MOJOK.CO – Clubhouse lagi booming di Indonesia. Namun, ada beberapa alasan popularitas mereka nggak akan bertahan lama. Mari saya jelaskan.
Clubhouse mendadak jadi aplikasi hits di Indonesia. Hanya dalam satu pekan, circle pertemanan saya tiba-tiba ramai ajakan untuk download aplikasi ini dan beraktivitas di dalamnya. Meroketnya aplikasi ini cukup mengagetkan, walau kemudian saya tahu belakangan, alasannya cukup masuk akal.
Manusia terkaya di dunia, sekaligus sosok yang super cool menurut saya, Elon Musk, turut andil membuat Clubhouse jadi aplikasi hits hanya dalam hitungan hari. Elon adalah satu-satunya manusia di masa kini, yang ketika sebagian orang di Indonesia masih berkutat soal bubur diaduk atau tidak diaduk, beliau sudah ancang-ancang untuk membangun koloni di Mars.
Dalam hitungan kasar saya, hanya dalam tempo enam hari saja, banyak teman (pengguna iOS tentu saja) sekitar saya yang berbondong-bondong mengunduh Clubhouse dan nyaris hidup di dalamnya. Saya punya teman, seorang head of sales di salah satu media ternama Indonesia, yang menghabiskan 1/3 waktunya tiap hari untuk aktif dari room ke room di Clubhouse.
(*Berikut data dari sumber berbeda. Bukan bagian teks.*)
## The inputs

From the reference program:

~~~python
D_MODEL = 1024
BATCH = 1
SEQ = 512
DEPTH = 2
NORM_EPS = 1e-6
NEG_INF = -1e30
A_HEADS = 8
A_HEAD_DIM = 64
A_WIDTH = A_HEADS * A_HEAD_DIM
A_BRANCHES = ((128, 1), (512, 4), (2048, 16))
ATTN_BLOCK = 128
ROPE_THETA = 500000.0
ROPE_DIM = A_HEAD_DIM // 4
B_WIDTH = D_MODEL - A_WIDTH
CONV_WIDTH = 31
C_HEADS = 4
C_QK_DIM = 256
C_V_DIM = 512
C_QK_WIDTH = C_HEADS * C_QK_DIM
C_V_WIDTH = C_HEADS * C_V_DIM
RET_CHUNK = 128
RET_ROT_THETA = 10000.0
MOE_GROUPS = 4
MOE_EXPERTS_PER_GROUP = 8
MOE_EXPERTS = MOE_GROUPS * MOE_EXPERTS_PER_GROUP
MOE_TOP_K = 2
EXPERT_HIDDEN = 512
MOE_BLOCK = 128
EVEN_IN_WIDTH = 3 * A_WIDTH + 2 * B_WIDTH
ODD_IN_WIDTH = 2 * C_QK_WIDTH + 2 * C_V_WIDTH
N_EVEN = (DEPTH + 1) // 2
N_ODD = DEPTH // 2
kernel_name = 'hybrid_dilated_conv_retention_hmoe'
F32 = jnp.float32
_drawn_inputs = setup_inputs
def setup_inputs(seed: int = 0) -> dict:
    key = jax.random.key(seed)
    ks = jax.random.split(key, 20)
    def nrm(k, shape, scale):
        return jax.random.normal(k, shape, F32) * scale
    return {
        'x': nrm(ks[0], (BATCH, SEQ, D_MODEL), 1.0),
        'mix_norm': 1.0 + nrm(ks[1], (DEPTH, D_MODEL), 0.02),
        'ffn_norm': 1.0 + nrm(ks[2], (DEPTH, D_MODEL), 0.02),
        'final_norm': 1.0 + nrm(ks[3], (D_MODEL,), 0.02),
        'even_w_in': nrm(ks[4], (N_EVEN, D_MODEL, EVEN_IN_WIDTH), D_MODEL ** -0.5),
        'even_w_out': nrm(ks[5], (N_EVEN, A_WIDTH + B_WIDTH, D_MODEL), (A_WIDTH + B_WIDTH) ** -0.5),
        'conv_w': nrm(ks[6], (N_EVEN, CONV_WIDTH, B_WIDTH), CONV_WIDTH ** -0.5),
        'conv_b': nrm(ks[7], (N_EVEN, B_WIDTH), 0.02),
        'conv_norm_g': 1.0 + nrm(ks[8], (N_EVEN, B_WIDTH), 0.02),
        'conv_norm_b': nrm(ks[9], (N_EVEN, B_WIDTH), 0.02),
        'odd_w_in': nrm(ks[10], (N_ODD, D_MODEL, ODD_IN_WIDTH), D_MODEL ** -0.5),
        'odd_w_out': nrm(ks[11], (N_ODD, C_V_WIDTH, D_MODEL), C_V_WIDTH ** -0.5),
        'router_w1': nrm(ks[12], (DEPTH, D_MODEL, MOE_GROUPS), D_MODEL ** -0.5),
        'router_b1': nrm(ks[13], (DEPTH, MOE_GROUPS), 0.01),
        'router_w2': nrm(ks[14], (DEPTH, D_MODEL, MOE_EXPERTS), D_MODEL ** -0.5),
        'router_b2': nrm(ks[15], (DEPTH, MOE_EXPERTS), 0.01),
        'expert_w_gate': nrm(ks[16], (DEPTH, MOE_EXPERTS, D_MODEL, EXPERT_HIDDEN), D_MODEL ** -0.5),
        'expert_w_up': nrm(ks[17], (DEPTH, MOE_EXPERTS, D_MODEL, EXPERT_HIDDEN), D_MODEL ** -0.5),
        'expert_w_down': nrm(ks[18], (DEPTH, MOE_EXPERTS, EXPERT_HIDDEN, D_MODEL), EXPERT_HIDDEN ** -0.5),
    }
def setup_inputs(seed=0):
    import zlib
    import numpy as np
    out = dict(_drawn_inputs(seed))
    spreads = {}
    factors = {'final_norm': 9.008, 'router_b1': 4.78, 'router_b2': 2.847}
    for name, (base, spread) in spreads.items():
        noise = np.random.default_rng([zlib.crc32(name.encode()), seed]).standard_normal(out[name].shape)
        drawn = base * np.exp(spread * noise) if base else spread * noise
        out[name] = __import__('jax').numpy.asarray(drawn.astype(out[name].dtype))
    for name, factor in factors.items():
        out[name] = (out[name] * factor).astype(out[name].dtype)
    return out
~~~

Karena gaungnya yang besar sekaligus didorong rasa ingin mengulik sistem di baliknya, saya ikut mengunduh dan terlibat di salah satu room di Clubhouse. Dan berikut beberapa hal yang saya rangkum, tentu saja dengan penilaian yang relatif subjektif, walau sebisa mungkin saya coba objektif.
Clubhouse adalah early bloomer, namun rentan layu dalam waktu cepat
Kesan pertama saya di Clubhouse adalah perkara eksklusivitas. Baru signed up saja, saya harus booking username dan menunggu di-invite oleh teman yang sudah lebih dulu login di Clubhouse. Beruntung, ada kawan yang suka hati beri invitation secara gratis ke saya. Baru mendaftar, 10 menit kemudian saya sudah masuk ke aplikasinya. Oh ya, setahu saya, kita yang sudah join ke Clubhouse hanya bisa beri invitation ke dua akun baru. Tak ayal, di Indonesia, invitation ke Clubhouse bahkan diperjualbelikan. Hahaha!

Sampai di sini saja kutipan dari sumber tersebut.